Tuesday, 14th of May 2013
The Dowling Track is a dirt road linking Bourke in New South Wales with Quilpie in South Western Queensland. It is a track in name only – it is a maintained road, although it is quite rough in places. I understand this is similar to the Birdsville Track which is a maintained road as well. Total distance along the track is 567km, without any deviations.
(cropped from Lesley’s photo)
The Tourist Office Brochure about the Dowling Track has the following introduction:
Travel in the footsteps of Vincent James Dowling and other early pioneers who over 100 years ago discovered this area, known as the “Plains of Promise” – people travelled the track looking for a new life and new opportunities.
Dowling established stations ‘Fort Bourke’ on the Darling, Caiwaroo & Eulo Station on the Paroo River as well as settled Thargominah Station. He traced the source of the Paroo and Bulloo Rivers. It is fitting that this track was named after him.
For us it is more a coincidence that we travelled along this track. On our way to Winton north west of Longreach I wanted to visit the lakes in Currawinya National Park and we were also attracted to the Kilcowera Station stay. Thargomindah, Toompine and Quilpie are natural extensions of our way North.
We managed to set off fairly early. The road was bitumen for a short stretch before turning into gravel alternating with sand. In parts the road is very corrugated and I was glad that we had reduced tyre pressure. This gives way to sandy stretches that I wouldn’t have liked to travel on in a conventional vehicle. But the majority of the road was good dirt road allowing to travel around 60km/h most of the time.
We arrived at Fords Bridge and stopped in front of the pub, not for a beer, too early for that. The pub was built in 1913 from mud bricks and is meant to be the only pub in Australia still standing that was built with mud bricks. As Lesley left the car she shouted ‘The caravan door is open!’. Indeed the outer door to the caravan was wide open only the fly screen was still shut. Fortunately no damage – it probably just didn’t shut properly due to a bit of foam we inserted between the two doors to keep the dust out. Of course that piece of foam was lost, easily replaced by a spare one we carry.
Some 60km later we reached Yantabulla, a ghost town with nobody living in the town anymore. It once had 9 houses, a pub, school, a police station as well as a cordial factory. Today there is a phone booth and that’s about it.
It looks like the town was deserted in a hurry – old cars,
Apparently it is part of a protective fence keeping dingoes from entering NSW from Qld.

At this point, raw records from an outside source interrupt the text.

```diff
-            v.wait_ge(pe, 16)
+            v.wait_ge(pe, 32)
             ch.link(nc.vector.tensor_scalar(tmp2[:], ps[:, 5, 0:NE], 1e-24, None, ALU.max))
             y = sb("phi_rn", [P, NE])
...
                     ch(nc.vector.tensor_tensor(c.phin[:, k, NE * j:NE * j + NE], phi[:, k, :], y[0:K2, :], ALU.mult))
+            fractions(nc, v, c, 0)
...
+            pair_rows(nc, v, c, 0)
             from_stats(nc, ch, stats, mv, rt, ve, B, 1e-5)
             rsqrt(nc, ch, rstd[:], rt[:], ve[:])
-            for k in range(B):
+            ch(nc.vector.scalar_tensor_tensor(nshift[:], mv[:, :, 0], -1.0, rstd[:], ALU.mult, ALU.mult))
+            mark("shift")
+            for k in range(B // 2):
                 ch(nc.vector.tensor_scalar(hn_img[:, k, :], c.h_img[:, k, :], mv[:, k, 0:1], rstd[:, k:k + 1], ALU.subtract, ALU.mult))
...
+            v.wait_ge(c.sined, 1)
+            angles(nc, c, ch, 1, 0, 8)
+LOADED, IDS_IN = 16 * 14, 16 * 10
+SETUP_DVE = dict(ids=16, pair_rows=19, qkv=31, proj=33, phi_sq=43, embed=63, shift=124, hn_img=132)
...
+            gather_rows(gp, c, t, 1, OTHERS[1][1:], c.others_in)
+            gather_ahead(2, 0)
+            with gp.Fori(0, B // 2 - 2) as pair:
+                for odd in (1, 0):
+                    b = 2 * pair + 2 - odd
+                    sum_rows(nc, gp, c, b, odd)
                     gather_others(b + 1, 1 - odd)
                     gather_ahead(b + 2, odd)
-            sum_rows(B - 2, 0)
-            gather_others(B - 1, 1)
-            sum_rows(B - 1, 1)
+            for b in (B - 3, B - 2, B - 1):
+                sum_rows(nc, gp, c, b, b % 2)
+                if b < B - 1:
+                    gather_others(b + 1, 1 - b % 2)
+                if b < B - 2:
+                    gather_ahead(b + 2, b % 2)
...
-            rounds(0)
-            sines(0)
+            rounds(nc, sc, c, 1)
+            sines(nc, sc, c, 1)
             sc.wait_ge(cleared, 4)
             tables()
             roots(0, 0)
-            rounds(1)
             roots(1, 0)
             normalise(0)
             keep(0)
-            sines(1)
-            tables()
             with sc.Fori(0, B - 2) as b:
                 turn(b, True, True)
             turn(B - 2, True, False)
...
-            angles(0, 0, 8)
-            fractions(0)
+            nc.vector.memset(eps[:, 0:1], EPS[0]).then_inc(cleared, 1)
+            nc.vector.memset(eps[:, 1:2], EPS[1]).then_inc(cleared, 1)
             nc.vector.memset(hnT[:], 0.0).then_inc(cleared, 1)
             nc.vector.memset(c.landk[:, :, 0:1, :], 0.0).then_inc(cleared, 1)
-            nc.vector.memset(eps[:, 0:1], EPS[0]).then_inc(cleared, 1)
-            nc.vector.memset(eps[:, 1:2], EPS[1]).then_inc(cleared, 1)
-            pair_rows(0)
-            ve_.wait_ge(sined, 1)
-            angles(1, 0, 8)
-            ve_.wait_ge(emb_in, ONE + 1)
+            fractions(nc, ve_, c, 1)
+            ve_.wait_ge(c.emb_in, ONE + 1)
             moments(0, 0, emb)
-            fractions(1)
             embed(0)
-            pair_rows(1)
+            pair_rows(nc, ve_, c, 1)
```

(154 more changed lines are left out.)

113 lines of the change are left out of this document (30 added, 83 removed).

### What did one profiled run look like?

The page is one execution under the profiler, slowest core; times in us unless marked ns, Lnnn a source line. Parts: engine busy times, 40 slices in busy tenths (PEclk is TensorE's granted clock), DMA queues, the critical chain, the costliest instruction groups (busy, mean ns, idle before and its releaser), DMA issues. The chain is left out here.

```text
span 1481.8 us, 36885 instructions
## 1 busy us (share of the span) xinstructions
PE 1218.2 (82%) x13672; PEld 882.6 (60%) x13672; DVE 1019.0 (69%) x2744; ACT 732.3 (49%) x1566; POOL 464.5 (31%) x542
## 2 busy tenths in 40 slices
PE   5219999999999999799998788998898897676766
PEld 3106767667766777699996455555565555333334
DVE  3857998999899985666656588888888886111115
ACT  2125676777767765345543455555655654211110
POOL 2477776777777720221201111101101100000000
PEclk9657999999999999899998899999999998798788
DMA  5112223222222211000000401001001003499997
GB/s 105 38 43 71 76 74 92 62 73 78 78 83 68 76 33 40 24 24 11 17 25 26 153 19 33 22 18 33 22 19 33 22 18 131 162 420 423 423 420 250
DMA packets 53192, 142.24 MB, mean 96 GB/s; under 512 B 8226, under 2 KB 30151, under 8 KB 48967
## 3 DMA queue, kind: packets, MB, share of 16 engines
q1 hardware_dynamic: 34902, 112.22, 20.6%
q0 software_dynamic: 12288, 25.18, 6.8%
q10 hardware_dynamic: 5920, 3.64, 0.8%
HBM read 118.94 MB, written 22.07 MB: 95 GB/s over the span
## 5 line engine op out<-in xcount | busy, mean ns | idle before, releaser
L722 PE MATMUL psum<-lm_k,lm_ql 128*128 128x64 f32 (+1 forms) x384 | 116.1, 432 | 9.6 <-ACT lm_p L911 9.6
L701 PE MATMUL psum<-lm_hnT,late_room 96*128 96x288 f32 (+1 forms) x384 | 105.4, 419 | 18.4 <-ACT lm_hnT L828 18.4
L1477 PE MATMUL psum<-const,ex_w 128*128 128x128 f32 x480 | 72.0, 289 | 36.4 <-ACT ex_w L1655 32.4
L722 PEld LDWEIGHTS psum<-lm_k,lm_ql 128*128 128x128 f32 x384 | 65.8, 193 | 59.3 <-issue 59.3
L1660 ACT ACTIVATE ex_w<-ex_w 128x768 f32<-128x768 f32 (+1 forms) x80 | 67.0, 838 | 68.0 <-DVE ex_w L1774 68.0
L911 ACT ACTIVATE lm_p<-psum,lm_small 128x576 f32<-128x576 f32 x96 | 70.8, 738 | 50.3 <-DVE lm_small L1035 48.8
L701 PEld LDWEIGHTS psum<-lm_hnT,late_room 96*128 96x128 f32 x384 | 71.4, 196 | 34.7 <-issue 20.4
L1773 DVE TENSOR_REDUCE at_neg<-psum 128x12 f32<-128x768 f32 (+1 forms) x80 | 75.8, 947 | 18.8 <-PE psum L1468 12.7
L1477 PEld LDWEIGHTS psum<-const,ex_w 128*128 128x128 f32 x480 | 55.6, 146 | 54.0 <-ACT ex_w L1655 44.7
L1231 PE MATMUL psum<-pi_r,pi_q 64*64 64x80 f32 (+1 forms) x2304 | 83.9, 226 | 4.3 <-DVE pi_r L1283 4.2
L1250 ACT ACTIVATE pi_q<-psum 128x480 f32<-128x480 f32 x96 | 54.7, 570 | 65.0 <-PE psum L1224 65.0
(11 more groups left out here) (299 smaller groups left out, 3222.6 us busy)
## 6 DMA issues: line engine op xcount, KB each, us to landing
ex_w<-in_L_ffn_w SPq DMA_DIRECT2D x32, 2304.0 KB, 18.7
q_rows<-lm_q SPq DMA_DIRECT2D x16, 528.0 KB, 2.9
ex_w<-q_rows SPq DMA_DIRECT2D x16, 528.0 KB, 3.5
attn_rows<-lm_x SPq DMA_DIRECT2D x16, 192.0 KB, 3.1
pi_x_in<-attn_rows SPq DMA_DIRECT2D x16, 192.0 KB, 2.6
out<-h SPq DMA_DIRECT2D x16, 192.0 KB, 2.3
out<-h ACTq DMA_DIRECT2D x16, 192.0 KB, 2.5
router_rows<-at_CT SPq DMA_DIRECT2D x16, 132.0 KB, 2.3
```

There was an old fashioned bell we rang to get attention. After a few minutes we were welcomed at the Pub and served two Cascade Premium Lights, a beer we have been re-introduced to and that we quite enjoy. We talked with the lady for some time. When was the Pub built? “It is very old”, she said. According to the brochure it was built in 1873. Apparently the Pub owner also has the mail run and, from what I gather, this is what keeps it going. Not much support from the farmers in the area, farming isn’t very profitable these days. The farmers even are herding wild goats to make ends meet. “And what is it with the money stuck to the ceiling?” Lesley asks. Apparently it is money raised for the Royal Flying Doctor Service, a very worthwhile cause. You wrap a note with a thumbnail and two 20cent pieces and heave the parcel towards the ceiling and if luck has it, the thumbnail will nail the note to the ceiling and the coins will drop down. Lesley gave it a couple of tries without any success. A much easier option is to donate the money straight into a collection tin, shaped like a cow. The last contribution to the RFDS raised in the Pub was more than $16000. Not bad for such a small place.
We started to set up camp when the ranger arrived and collected the fees for the two nights we intended to stay. In a nice way she pointed out that most people stay down at the river. She could have said ‘what a stupid place to stay when there is a beautiful river close by’ but she was quite diplomatic about it. We went for a walk and soon found a spot to set up camp, close to the river.
Once we were set up, we didn’t do much. Just enjoyed the quiet of the place only interrupted by birdsong. Dinner was a ready made meal just needing heating. After the long day of travelling that was an easy alternative to cooking anything. Surprisingly it was quite good – meatballs in tomato sauce.
Surprisingly this site is not mentioned in the CAW6 book. It certainly is an alternative to the caravan park in Hungerford if you like free camping. ($5.35 pp/night)
At dusk we notice a fast moving animal on the other side of the river. What can move so fast? A fox? It didn’t look like a fox. A kangaroo? It was not hopping. We still don’t know. All we know is what it isn’t. It certainly wasn’t a goat either, although we saw plenty of them. The kids are quite cute.